Racism did not disappear in America because the majority now call black people African Americans. Social scientists called putative changes like these “modern racism”, where obvious forms of discrimination may disappear – for example, media, politicians or marketing experts no longer refer to groups of color using egregious terms – but discrimination continues in subtle forms, e.g., opposing busing for elementary school students26. Diagnosing people with integration disorder may not lessen the discrimination they experience from landlords, employers and legislators.

In addition, promoting diagnostic relabeling to erase stigma makes the anti‐stigma agenda look easy. All we need to do is change the words. Unfortunately, believing stigma change is easy has its consequences. Funding bodies like the U.S. National Institute of Mental Health are modifying their priorities, and support for research in stigma has waxed and waned over the past decade. Some professional groups believe anti‐stigma programs are no longer needed27. Diagnostic relabeling encourages word police, prodding media and others to improve their language. Research shows, however, that protest efforts to stop inappropriate words do not diminish stigma, and sometimes even worsen it15.
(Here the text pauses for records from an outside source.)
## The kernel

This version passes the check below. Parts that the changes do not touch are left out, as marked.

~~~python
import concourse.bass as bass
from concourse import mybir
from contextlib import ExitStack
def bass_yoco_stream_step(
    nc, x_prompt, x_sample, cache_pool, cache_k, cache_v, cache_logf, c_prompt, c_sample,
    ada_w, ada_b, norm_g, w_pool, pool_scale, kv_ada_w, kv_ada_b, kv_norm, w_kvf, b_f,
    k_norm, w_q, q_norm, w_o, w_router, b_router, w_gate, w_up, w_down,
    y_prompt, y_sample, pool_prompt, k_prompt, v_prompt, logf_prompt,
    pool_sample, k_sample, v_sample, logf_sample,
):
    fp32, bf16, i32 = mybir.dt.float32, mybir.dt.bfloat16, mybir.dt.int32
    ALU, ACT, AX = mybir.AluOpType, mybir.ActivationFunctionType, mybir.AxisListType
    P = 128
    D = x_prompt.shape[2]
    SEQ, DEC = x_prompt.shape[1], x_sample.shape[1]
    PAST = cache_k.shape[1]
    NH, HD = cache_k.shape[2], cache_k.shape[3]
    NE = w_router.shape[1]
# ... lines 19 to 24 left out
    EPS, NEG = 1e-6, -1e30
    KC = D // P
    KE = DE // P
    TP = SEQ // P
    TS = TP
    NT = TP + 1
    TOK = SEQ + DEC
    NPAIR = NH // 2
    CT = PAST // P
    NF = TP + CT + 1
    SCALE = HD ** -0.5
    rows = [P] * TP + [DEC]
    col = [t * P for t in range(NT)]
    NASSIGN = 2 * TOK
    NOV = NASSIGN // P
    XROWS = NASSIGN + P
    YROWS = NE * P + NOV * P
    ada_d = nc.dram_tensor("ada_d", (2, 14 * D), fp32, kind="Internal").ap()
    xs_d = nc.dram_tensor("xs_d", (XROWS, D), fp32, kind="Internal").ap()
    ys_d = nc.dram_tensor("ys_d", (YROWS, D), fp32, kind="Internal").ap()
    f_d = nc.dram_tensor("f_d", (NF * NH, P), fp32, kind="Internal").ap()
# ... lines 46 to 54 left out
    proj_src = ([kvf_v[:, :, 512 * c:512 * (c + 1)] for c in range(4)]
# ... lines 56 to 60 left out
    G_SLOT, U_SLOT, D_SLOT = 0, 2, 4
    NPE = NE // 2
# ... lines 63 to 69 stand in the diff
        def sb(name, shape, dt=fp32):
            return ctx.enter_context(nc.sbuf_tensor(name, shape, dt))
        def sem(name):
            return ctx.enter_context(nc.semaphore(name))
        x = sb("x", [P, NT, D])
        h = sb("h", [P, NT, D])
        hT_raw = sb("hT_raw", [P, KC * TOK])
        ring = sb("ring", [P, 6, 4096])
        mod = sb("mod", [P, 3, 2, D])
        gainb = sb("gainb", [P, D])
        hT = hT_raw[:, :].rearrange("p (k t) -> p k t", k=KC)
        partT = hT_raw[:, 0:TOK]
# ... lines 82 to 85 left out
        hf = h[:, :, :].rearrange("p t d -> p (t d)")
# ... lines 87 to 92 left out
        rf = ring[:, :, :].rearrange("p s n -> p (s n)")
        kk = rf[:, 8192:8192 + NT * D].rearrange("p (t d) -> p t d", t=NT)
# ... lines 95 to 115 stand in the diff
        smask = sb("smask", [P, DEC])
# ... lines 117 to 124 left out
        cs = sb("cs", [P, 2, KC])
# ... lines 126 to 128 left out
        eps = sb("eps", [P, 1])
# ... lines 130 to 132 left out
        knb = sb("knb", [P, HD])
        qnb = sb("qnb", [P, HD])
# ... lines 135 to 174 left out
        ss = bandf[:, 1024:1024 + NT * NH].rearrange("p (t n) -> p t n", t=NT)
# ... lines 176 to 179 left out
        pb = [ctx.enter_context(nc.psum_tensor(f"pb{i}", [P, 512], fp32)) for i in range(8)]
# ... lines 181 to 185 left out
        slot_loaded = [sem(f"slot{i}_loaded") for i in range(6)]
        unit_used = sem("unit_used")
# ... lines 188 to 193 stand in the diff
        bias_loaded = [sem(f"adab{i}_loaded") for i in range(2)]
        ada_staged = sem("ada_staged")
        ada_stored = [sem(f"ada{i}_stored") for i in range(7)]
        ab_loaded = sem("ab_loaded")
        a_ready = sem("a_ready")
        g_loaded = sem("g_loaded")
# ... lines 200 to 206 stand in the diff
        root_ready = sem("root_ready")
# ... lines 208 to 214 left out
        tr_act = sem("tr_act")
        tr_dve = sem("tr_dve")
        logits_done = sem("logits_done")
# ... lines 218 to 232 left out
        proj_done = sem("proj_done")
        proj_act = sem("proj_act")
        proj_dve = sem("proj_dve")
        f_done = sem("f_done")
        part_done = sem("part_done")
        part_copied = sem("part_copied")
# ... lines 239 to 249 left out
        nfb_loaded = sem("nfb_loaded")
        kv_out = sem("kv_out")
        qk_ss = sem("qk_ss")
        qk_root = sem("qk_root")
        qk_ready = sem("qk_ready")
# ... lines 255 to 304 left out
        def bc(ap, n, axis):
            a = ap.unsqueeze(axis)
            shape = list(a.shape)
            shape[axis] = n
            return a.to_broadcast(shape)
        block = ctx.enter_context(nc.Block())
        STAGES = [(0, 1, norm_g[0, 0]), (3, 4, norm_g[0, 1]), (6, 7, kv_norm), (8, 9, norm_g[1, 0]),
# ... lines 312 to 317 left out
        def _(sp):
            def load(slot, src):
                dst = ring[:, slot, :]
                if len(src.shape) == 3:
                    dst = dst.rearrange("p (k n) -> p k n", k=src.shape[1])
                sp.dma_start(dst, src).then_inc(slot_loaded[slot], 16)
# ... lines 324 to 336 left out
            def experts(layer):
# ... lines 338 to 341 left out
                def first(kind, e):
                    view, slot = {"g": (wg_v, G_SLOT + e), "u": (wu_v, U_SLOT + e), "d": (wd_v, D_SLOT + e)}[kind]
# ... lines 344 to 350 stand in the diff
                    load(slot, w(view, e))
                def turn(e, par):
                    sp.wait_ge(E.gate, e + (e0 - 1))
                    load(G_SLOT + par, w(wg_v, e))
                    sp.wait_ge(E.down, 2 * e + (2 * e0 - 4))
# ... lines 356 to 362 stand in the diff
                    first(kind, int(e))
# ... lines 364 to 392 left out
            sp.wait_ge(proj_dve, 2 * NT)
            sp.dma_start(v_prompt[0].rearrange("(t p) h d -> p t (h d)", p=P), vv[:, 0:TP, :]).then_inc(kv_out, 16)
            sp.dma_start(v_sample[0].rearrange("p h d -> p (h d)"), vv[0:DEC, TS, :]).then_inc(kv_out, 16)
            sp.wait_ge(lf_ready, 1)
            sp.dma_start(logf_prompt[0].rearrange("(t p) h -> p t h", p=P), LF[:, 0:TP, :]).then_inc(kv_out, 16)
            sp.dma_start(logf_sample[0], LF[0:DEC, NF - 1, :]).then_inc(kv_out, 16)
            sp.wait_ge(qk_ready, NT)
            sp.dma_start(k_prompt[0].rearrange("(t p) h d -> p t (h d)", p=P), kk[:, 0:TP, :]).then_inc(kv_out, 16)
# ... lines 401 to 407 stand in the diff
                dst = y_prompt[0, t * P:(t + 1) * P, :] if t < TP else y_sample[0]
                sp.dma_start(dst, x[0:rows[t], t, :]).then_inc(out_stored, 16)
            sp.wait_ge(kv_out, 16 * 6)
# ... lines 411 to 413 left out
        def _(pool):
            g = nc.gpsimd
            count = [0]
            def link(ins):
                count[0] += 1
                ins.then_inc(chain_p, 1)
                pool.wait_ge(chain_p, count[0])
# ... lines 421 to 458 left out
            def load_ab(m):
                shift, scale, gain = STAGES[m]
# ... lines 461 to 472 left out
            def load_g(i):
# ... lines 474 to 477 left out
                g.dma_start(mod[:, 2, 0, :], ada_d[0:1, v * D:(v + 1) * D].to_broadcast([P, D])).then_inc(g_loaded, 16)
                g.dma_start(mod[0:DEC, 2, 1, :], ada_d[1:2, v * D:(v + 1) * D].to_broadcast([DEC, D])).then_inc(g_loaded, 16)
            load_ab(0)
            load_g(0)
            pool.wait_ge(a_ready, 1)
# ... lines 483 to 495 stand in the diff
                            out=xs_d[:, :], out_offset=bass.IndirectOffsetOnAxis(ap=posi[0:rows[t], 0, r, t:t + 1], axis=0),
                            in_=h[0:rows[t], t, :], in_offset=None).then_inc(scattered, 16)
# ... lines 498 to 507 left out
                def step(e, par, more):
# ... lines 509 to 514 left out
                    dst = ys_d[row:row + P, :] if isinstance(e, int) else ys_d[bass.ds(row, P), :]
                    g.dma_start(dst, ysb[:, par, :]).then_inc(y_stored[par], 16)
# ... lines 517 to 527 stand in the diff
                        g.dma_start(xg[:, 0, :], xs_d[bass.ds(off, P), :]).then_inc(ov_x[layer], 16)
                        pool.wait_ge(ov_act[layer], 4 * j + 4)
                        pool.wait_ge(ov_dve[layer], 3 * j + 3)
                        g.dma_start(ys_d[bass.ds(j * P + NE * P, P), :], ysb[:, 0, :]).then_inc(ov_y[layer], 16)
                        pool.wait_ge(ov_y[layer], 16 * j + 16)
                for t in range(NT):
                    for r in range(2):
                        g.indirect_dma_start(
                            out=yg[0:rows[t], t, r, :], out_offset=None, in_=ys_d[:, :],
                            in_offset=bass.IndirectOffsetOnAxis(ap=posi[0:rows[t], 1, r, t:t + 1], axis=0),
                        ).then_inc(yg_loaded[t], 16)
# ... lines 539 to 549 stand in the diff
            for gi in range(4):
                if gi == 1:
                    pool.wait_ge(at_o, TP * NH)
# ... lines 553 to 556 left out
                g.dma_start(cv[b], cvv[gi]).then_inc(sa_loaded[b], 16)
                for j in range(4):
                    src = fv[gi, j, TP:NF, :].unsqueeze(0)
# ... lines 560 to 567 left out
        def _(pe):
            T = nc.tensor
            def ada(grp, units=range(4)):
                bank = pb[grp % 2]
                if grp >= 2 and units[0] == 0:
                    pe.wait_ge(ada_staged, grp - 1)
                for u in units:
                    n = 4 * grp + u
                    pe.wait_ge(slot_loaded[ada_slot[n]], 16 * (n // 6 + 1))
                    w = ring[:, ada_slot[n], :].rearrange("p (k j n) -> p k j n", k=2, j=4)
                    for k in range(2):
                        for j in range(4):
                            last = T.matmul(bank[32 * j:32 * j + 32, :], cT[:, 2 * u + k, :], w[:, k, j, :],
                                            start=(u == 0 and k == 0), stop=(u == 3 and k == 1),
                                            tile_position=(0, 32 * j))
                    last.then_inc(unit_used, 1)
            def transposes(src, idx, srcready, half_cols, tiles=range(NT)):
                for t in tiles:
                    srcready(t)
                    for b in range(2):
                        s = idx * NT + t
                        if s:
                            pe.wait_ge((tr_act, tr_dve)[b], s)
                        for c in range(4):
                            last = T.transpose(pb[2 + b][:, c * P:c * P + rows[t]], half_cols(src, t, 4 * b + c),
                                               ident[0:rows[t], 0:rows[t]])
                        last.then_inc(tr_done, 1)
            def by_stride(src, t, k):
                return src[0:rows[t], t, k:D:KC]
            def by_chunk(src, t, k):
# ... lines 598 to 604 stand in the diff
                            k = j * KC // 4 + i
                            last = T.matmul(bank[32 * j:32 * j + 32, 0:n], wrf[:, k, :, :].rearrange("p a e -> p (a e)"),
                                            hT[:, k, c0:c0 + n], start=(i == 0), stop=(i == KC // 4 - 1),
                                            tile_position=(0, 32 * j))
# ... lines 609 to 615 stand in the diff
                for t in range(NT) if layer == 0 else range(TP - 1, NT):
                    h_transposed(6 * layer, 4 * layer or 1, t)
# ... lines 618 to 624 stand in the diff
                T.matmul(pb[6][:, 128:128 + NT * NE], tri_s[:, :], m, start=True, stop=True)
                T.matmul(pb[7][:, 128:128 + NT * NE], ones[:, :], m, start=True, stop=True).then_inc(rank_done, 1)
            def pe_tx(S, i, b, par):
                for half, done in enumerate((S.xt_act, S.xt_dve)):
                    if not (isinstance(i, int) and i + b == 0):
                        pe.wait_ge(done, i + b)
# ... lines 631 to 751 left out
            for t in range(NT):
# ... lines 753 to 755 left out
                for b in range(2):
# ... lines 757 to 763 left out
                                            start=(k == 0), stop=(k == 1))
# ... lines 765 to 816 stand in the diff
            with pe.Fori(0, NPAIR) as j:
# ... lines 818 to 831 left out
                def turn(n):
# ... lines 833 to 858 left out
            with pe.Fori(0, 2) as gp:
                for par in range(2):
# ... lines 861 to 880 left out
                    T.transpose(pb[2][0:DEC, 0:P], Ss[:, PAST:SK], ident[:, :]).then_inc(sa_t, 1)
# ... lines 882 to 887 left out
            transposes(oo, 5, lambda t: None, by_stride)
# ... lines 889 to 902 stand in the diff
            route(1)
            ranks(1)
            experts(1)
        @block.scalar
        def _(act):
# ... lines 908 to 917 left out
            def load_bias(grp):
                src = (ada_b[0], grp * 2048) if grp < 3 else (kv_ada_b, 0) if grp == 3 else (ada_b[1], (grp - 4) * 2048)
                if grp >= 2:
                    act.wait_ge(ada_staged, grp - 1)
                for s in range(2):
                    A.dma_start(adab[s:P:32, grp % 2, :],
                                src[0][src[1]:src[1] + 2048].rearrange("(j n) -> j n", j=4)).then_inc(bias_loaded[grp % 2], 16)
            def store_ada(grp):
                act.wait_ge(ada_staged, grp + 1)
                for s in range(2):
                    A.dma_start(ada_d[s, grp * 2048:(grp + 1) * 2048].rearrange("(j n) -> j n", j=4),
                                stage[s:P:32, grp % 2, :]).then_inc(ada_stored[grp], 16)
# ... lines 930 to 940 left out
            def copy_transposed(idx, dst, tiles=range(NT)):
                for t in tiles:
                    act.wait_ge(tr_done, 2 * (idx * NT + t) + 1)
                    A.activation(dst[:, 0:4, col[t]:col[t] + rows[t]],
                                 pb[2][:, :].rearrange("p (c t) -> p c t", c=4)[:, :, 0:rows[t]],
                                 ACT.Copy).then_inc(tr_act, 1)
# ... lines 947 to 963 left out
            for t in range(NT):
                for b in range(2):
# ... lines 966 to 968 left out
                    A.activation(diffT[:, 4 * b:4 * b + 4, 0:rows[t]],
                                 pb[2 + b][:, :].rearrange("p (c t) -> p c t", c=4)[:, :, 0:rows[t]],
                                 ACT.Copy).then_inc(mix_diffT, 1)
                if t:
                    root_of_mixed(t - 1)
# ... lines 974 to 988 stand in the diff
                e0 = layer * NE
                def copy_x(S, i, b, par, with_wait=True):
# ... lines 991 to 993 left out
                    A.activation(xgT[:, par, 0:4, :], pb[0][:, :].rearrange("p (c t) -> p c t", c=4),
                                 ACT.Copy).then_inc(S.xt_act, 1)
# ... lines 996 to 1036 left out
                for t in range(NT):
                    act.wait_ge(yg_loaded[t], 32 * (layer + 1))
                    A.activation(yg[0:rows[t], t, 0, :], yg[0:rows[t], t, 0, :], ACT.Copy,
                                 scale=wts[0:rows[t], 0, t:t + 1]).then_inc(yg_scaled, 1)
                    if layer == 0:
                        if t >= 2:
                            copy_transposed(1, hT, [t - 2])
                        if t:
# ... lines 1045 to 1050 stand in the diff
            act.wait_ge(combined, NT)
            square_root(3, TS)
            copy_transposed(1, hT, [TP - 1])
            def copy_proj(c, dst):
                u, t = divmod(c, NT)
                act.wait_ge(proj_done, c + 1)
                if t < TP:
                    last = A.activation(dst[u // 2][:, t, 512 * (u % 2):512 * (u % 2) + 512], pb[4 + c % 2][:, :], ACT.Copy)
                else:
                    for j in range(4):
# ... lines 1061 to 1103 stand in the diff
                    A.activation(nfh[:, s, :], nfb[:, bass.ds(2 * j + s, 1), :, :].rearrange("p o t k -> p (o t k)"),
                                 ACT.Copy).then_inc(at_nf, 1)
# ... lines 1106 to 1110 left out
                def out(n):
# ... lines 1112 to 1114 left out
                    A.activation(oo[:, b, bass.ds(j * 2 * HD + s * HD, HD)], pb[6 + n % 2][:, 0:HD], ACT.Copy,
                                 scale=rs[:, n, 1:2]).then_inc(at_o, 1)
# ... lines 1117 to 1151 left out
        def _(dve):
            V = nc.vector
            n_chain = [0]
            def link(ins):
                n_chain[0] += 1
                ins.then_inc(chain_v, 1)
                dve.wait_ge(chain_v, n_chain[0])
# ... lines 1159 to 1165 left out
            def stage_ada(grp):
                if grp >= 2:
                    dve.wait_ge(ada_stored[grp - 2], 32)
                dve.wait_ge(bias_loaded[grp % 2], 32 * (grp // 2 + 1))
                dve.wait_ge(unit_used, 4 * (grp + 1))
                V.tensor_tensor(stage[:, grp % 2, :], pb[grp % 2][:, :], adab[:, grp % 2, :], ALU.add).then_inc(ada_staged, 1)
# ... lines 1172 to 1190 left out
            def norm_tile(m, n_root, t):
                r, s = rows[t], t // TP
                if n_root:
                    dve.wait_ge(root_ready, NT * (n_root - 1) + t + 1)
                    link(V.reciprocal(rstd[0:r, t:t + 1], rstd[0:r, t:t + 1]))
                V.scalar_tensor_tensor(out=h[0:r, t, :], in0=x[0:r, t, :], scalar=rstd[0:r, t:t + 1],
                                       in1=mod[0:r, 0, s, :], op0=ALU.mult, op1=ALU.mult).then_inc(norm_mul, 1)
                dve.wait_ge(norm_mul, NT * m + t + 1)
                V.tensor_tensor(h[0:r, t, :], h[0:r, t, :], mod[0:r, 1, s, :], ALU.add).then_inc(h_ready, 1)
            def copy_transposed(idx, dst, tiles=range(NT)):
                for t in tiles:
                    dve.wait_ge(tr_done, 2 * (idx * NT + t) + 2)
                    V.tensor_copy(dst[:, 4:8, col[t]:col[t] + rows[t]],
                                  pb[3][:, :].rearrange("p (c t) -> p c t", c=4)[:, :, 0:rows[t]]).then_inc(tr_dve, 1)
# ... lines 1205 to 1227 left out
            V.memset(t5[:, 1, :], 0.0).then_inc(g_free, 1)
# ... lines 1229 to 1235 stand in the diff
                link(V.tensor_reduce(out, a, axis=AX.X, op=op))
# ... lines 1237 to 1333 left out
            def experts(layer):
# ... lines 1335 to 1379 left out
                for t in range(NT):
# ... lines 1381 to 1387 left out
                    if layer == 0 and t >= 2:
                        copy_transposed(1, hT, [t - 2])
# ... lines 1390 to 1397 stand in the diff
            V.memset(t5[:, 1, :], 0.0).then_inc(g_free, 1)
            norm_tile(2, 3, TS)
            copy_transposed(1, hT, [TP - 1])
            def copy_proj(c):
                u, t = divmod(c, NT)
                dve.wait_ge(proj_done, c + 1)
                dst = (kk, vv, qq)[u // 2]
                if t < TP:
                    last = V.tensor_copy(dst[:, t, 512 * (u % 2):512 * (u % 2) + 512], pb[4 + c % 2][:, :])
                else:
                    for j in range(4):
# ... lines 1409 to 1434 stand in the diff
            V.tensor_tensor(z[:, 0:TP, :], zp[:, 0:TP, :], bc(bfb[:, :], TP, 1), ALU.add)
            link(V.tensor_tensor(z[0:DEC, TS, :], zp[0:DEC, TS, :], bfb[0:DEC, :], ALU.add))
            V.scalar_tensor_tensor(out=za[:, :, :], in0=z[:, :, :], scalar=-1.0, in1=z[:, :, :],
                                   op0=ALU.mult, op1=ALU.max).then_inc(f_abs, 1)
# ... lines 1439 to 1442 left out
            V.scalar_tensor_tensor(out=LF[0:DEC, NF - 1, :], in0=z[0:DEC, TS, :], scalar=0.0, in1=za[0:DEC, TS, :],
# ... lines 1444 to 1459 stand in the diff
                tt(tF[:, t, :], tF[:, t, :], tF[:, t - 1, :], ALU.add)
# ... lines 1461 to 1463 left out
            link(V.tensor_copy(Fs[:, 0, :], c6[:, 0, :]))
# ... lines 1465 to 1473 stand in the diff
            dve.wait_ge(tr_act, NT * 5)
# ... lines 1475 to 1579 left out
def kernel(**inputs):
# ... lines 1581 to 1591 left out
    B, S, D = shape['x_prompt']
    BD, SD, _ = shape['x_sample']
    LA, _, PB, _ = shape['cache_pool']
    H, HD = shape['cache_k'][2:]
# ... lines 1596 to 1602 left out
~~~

Beware pity: it's about parity

The symptoms and disabilities of mental illness, by their very definition, challenge happiness and hope. Reasonable reactions to mental illness include sadness and sympathy. Research suggests that educational programs focusing on biological causes may increase pity, or sympathy, for people with mental illness28, 29, 30.

Weiner31 argued that sympathetically viewing a person as victimized by various health conditions – including cancer, HIV/AIDS and heart disease – is associated with willingness to provide help to that person. Research specific to psychiatric illness has shown that members of the general public who pity individuals with mental illness are more willing to offer a helping hand to them32.

Hence, pity might be used as a way to promote legislative movement for greater resources for mental health programs. In fact, research showed a significant relationship between viewing people with mental illness pitifully and endorsing the allocation of more funds for mental health services33. Further analyses showed, however, that it was greater resources for mandated treatment, and not rehabilitation services, that was associated with greater pity.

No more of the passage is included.